Using Artificial Intelligence in the Right Places
AI technologies are ushering in a whole new era of productivity – particularly in industry. The challenge you face lies in identifying use cases that can immediately add value today, and in successfully implementing and scaling them. Allow us to show you what your company can achieve when machines and systems can perceive, learn, understand, and act.
Machine Learning (ML)
ML algorithms enable systems to learn from the past. Using data and algorithms, machine learning tools recognize logical relationships and patterns within large amounts of data. This serves as the basis for identifying and implementing viable solutions. The knowledge gained can be applied in a generalized way across the company and used to solve new problems or analyze previously unknown data.
Machine learning lends itself to a variety of use cases. With it, you can:
- Find, extract, classify, and aggregate relevant data
- Make predictions based on historical and current data
- Automate root cause analyses
- Calculate probabilities and risks of certain events
- Optimize processes based on identified patterns
When systems learn to visually perceive and recognize your environment based on digital images or videos, it enables a wide range of industrial use cases. At the same time, this allows you to identify potential for optimization and automation, which – properly leveraged – will permanently increase the efficiency of your organization.

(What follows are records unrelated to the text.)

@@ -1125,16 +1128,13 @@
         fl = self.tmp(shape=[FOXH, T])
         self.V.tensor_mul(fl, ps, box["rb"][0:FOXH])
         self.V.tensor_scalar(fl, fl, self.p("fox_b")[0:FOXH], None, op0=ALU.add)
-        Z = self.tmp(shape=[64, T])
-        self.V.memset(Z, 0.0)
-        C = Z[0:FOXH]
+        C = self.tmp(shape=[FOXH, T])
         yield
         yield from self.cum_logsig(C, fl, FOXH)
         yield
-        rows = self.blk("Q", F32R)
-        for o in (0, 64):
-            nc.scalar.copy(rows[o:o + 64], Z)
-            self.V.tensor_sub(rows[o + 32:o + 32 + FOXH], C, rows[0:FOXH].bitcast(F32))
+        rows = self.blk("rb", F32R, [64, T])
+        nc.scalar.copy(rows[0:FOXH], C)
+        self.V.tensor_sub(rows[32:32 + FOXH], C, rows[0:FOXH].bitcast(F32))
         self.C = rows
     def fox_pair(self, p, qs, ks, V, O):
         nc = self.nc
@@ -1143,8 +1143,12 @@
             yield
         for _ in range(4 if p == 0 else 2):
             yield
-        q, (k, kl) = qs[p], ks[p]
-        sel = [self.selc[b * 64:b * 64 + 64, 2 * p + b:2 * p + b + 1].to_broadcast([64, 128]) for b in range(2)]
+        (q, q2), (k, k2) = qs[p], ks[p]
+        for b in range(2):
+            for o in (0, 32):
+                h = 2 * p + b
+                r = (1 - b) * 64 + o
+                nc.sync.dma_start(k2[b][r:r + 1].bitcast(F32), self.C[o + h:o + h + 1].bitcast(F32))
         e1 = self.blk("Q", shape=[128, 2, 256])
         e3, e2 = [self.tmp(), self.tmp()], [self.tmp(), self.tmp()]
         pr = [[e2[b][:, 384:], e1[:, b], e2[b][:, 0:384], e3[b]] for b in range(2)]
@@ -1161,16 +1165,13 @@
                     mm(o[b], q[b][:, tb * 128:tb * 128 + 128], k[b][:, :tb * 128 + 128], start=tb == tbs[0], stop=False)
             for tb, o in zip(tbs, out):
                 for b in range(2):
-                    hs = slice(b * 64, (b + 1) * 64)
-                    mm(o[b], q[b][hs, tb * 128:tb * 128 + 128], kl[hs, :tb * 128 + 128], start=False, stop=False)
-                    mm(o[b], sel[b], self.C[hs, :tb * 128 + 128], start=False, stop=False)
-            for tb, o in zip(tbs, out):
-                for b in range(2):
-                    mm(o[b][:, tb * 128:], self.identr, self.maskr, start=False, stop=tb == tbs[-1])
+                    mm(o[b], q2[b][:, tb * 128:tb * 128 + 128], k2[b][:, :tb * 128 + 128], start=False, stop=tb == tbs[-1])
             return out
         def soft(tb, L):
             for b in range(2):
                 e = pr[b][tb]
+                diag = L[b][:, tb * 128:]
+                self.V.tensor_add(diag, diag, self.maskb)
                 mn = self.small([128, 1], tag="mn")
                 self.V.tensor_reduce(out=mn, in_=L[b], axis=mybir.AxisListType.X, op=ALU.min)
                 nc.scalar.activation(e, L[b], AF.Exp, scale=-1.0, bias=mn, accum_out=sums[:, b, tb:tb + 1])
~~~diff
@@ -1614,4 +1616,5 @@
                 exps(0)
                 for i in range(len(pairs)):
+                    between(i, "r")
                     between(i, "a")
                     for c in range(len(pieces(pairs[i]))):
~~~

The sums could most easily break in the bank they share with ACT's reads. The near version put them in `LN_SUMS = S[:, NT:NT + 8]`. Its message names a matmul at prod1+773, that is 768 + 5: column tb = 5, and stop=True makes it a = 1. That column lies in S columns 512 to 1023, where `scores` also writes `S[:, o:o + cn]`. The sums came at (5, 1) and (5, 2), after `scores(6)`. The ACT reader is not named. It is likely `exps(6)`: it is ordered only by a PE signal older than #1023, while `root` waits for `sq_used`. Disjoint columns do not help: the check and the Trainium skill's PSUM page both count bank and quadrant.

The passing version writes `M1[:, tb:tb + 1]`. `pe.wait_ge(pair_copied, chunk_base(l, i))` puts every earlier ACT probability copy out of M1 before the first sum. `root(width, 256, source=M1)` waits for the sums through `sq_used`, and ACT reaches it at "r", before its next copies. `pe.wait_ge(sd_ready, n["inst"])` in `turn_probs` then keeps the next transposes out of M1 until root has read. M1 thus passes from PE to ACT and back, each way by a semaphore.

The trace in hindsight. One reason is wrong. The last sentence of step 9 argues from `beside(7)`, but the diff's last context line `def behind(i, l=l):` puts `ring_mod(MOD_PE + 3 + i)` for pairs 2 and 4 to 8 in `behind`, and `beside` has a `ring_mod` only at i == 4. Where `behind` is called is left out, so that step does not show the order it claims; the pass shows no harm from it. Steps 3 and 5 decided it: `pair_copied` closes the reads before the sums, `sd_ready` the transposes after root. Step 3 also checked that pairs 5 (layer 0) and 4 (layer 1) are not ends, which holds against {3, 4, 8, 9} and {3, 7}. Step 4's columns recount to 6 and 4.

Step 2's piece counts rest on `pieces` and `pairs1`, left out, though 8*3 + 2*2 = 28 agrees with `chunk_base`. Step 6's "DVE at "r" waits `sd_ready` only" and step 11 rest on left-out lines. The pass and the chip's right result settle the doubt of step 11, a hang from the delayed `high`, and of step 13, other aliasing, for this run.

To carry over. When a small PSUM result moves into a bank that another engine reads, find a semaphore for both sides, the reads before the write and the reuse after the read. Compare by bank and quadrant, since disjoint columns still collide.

Computer vision systems lend themselves to a variety of use cases. With them, you can:
- Identify objects, people and assets
- Identify and quantify errors and anomalies
- Allow vehicles, robots, and equipment to navigate autonomously
- Implement virtual reality and augmented reality solutions
Natural Language Processing (NLP)
There are also numerous deployment scenarios in industry for systems that recognize text and speech. They are particularly effective for optimizing and automating administrative processes or making personal, task-related assistance systems more efficient and user-friendly.
NLP tools lend themselves to a variety of use cases. With them, you can:
- Develop task-based assistance systems and chatbots
- Automate administrative processes through document recognition and processing using AI and RPA
- Automatically identify, classify, and connect information
- Optimize database systems and documented knowledge
- Refine search and research processes
Nine Myths about Predictive Maintenance
High system availability, low error rates, and short downtimes are important success factors, especially in high-maintenance sectors of industry. Predictive maintenance can help companies to achieve these goals. This white paper describes predictive maintenance as a principle as well as its strengths. It focuses on typical myths that can complicate the implementation of predictive maintenance.Download
We Will Guide You to Your Own AI Application in Five Steps
When working on client projects, our consultants combine their many years of experience in process and organizational consulting with in-depth digitization expertise and a strong focus on implementation. In order to achieve initial results as quickly as possible, we have developed a standardized procedure that allows us to systematically and efficiently select and evaluate suitable AI use cases:
Identifying the right use case is not always easy. We will help you make the right decisions – from defining your AI strategy to selecting the appropriate use case.
- AI strategy and goal development
- Use case identification
- Potential assessment
- Use case evaluation and selection
- Requirements identification and evaluation
Digitization is not an end in itself, which is why we focus specifically on your business case. We quantify your potential savings through the use of AI solutions, conceptualize the individual use case, and identify the necessary enablers to guarantee its successful implementation.
- Business case identification
- Architecture and data analysis
- Concept creation
- Capability testing and identification of enablers
- Data collection
Proof of concept & proof of value
To achieve the best possible results for your use case, we develop and train different models. We then pilot test them using real data from your department. This method ensures that the technical solution has the required capabilities and achieves the business case.
- Data preparation
- Preliminary model training
- Model evaluation and selection
- Piloting and testing
- Model validation and verification
Deploy & Optimize
A model alone does not provide a solution. We work with you to develop a suitable, user-centric application for your use case and make it available to you on premises, in the cloud, or on the edge.
- Application development and model integration
- Deployment of the solution in the department
- Continuous results monitoring
- Model optimization
In order to leverage the full potential of your use case, we guide you through the process of scaling your solution. With an eye on new data and insights, we continuously adjust your model. To achieve this, we apply your solution to all other areas of application at your company.
- Model optimization
- Company-wide deployment
- Identification of further use cases
- Model transfer
We Help You Implement the Appropriate AI Technology
Our team currently consists of around 170 qualified, cross-domain developers who develop customized, technology and platform-agnostic AI solutions for our clients In doing so, we take a holistic approach and support you from start to finish. Strategy, process, and digital transformation consulting as well as implementation – all from a single source.